Imagine filling your shopping cart at Sears, Home Depot or Zellers and then moving to the check-out counter without needing to unload anything, began a Sept. 2 National Post article about Radio Frequency Identification (RFID) by Paul Barter, vice-president of T4G Limited, a technology services company in Toronto. Instead, the clerk instantly tells you what you owe for everything in the cart, you pay, you receive an itemized list of all the products and then you leave. Sound far fetched? It's not. It's a technology called RFID and it is the biggest thing to hit the retail industry since the bar code 30 years ago, predicted Barter, who graduated in 2003 from the Joint Kellogg-Schulich Executive MBA Program and begins teaching a technology strategy course at Schulich in January.

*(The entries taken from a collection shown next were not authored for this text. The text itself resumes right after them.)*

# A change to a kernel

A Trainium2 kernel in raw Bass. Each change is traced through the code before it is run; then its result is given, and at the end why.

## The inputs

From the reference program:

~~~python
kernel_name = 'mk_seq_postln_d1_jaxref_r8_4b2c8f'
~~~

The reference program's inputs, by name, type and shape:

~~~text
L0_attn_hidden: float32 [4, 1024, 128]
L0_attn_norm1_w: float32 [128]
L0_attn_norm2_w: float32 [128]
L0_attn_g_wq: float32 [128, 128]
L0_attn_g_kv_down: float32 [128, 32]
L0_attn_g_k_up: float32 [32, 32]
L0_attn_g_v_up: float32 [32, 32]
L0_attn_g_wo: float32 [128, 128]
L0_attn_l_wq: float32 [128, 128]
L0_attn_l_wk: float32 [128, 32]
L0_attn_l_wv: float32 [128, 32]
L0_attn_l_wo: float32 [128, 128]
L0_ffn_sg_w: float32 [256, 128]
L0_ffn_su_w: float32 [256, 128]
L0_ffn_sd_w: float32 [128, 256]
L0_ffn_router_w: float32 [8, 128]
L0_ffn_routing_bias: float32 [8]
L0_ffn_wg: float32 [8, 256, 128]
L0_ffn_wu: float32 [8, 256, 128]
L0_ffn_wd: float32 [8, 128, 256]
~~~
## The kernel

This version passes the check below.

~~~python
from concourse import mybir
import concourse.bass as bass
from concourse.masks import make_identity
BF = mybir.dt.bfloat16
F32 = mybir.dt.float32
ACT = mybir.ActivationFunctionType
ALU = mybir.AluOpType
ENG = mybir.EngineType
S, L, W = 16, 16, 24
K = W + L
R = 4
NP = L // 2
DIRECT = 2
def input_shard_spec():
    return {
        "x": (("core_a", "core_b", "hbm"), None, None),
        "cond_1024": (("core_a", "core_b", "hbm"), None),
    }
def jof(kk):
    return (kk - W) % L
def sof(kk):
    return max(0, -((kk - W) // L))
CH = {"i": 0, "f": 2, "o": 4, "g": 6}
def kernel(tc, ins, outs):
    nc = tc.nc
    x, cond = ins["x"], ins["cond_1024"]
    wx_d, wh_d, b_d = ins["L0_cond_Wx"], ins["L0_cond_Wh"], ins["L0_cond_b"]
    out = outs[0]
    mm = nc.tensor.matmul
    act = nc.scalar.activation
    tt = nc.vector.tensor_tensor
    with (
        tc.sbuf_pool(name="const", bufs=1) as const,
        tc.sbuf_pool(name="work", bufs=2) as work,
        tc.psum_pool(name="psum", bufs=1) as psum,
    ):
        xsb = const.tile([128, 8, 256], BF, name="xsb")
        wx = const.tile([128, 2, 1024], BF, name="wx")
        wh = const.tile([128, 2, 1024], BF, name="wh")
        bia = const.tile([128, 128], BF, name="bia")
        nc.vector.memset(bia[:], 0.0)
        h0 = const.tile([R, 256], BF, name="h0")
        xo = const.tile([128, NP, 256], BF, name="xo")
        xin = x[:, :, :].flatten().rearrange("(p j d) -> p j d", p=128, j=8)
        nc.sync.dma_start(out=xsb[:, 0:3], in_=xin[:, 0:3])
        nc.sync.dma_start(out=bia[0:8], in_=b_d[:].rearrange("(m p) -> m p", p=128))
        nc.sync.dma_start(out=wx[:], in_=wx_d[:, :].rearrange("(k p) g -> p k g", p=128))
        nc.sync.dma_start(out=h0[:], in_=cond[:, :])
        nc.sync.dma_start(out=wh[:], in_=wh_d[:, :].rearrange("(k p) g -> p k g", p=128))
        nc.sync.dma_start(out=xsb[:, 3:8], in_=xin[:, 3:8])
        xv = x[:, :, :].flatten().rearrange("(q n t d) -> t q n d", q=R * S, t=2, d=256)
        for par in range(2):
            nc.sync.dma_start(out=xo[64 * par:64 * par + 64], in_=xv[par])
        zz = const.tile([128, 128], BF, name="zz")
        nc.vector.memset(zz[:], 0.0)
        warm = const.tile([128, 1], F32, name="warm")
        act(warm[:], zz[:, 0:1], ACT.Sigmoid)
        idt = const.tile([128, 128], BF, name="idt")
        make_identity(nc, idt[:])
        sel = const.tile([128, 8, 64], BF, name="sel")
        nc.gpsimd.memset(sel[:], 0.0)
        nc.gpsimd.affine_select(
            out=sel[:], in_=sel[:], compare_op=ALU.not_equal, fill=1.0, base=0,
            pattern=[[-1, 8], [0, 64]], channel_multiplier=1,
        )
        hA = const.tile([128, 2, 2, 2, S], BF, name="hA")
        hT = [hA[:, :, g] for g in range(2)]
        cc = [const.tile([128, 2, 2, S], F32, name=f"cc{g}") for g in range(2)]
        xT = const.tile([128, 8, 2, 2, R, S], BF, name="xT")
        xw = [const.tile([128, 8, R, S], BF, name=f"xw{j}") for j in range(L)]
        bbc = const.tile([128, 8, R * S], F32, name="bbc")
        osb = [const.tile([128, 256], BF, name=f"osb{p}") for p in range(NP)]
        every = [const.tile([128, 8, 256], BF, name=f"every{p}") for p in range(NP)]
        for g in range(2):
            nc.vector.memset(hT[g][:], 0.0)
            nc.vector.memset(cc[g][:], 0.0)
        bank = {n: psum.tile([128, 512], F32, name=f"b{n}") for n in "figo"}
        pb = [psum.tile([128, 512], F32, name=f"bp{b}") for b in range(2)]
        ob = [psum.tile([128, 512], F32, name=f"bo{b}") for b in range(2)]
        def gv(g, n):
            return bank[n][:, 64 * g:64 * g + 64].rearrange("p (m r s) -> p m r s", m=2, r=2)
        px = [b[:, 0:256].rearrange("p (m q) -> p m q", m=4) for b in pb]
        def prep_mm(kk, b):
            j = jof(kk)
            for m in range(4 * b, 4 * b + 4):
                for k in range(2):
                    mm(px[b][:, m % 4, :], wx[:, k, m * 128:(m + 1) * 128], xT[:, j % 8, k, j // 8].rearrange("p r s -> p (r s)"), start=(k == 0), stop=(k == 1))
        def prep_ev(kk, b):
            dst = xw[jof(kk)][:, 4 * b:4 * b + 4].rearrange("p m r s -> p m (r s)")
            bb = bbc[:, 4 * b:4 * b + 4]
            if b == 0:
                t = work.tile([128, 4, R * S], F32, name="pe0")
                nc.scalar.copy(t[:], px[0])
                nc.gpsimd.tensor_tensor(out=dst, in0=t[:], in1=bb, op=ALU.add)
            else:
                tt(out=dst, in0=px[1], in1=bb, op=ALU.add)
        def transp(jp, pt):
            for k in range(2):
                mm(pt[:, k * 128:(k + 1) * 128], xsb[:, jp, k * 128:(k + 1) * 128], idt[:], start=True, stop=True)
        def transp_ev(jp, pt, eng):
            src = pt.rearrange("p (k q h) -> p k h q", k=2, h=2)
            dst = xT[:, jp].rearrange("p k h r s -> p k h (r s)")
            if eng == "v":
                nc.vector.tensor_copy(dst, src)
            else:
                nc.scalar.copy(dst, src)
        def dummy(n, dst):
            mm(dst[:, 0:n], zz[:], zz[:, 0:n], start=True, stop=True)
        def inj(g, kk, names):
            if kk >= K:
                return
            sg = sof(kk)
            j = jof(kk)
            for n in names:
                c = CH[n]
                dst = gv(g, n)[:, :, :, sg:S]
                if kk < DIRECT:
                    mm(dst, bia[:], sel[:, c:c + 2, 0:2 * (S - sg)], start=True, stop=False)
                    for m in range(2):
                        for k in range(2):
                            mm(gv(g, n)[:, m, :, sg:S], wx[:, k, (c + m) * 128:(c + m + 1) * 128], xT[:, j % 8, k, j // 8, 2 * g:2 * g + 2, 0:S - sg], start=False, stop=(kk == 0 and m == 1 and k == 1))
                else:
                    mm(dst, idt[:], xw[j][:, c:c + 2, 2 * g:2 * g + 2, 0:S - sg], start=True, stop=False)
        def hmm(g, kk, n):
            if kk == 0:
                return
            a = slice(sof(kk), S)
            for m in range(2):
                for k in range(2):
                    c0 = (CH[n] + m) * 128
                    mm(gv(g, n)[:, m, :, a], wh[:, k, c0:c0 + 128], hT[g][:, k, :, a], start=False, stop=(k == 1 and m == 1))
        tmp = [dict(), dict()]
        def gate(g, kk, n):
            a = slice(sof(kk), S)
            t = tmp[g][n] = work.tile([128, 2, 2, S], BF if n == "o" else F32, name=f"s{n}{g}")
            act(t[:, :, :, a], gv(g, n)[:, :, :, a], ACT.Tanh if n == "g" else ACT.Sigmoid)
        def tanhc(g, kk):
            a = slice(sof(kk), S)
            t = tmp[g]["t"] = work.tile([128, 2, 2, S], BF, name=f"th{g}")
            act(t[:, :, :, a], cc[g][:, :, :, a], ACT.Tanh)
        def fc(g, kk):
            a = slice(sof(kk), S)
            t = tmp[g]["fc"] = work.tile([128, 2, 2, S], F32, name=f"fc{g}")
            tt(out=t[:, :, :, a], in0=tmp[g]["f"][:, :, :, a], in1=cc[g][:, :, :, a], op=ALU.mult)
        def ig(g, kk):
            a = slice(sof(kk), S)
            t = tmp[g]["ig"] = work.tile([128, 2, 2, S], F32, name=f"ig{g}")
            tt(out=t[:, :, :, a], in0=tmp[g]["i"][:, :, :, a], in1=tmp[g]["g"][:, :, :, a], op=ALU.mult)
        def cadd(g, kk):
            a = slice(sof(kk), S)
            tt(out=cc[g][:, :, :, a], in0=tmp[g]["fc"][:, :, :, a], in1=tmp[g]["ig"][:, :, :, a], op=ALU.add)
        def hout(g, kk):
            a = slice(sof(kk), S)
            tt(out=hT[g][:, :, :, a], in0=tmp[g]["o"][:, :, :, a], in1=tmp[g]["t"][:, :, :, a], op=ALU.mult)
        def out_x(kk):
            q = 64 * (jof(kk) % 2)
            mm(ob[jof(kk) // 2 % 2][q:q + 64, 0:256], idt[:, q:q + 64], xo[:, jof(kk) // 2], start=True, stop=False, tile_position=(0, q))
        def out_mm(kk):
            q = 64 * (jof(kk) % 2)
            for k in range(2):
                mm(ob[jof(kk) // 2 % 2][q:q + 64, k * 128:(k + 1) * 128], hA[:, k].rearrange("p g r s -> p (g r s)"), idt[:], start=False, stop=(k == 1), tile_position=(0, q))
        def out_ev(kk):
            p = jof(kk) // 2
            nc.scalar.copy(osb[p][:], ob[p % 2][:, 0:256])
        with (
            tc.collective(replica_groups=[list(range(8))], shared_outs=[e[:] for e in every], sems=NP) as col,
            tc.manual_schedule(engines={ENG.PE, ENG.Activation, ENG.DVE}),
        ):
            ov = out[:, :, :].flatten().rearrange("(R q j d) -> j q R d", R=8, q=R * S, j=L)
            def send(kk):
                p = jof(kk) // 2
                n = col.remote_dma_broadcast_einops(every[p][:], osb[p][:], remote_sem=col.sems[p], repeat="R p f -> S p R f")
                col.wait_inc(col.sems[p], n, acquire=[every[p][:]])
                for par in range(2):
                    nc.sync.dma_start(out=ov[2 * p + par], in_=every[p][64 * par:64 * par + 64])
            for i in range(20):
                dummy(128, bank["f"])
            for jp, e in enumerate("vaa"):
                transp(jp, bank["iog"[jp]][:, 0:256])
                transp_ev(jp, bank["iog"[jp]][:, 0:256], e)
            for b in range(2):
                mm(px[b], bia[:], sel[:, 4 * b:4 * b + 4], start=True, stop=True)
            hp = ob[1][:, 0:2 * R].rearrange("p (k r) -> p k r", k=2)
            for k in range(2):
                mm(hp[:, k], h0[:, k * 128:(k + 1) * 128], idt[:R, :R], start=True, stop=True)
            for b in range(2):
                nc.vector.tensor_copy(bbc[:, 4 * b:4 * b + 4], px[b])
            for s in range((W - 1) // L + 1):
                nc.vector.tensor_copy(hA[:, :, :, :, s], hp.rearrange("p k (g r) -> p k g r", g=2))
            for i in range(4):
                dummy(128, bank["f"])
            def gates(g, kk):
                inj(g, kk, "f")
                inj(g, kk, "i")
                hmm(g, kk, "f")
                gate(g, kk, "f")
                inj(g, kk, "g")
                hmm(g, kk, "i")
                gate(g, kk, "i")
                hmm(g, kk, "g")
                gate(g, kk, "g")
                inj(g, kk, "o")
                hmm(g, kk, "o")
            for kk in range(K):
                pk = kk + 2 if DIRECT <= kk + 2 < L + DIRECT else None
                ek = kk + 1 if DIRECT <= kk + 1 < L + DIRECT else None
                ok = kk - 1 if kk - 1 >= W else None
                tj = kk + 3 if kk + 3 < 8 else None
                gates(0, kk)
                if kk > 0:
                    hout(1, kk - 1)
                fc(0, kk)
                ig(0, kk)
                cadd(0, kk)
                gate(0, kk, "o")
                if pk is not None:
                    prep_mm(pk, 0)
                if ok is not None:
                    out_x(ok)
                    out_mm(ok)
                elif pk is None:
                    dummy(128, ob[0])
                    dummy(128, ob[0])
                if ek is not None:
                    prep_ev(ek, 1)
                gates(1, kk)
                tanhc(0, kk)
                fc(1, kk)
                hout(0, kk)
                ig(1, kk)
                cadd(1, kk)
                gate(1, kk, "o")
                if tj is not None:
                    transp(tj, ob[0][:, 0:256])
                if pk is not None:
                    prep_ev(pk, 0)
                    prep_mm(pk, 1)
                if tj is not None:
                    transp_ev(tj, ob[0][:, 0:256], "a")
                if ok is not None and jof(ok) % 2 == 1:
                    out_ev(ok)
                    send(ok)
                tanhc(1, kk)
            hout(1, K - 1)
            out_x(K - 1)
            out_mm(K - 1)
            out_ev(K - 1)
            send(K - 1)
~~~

So what is RFID? A new technology, RFID consists of a tag or label embedded in merchandise with a single computer chip and an itsy-bitsy antenna. Then a radio device connected to a computer system communicates with that tag and "reads" all sorts of information like price, size, color, manufacture date, warranty and more. Retailers reduce labour costs and free employees to focus more on customer service, inventory flow, and even emergency shelf-stocking. Improved inventory control also means reduced prices and added selection for shoppers. Shoppers have shorter waits at checkouts and easier warranty service – because of all the information embedded in the chip.
TSN breeding ground for sports reporters
The Sports Network turned into a fine developing ground for broadcasters, reported The Toronto Sun and Brockville Recorder and Times Sept. 1 in a feature on TSN’s 20th anniversary. Take ESPN/ABC play-by-play man Mark Jones (BA ’84 in economics), who was a member of the York University basketball team in 1984 when he was interviewed by TSN's Peter Watts. "I pulled on his jacket after the interview [following his final game] and asked him if there were any opportunities for students," Jones said. "[Watts] told me to call him next week and he hooked me up with [then-TSN producer] Scott Moore. [Within a few] days, I was an editorial assistant." With his brother – Toronto basketball analyst Paul Jones (BSc ’80 in physical education), who started at TSN because he couldn't land a school job after teacher's college – working alongside him, Mark Jones moved up to Sportsdesk host before taking the ESPN/ABC gig in 1990.
Beating back mush brain
Being bilingual can keep you mentally sharp as you age, reported Maclean's in a feature on memory in the Sept. 6 issue. "It's like going to brain gym," said Ellen Bialystok, a research psychologist with York’s Faculty of Arts. She's now trying to determine whether learning a second language later in life will also tone the mental muscles, and she's optimistic it will. That's because the brain's way of coordinating two or more languages engages different high-end parts at the same time. And it is precisely these parts, she says, "that tend to slip away with normal healthy aging."
On air
- Sergei Plekhanov, a political science professor with the York Centre for International & Security Studies in the Faculty of Arts who specializes in the politics of southern Russia, commented on the seizure by armed attackers of a Russian school near the border of Chechnya, on CBC Radio’s national "As It Happens" and on CBC Radio Winnipeg’s "Information Radio" Sept. 1. Plekhanov said the attack reflects the escalating terror and the attempt of rebels to destabilize the politics of Russia. It follows an election in Chechnya where Moscow’s favourite candidate won.
- Wes Cragg, Director of the Business Ethics Program at York’s Schulich School of Business, discussed A Corporate Kleptocracy, Hollinger International’s audit committee report alleging Conrad Black’s offences against the corporation, on "All in a Day" on CBC Radio Ottawa Sept. 1.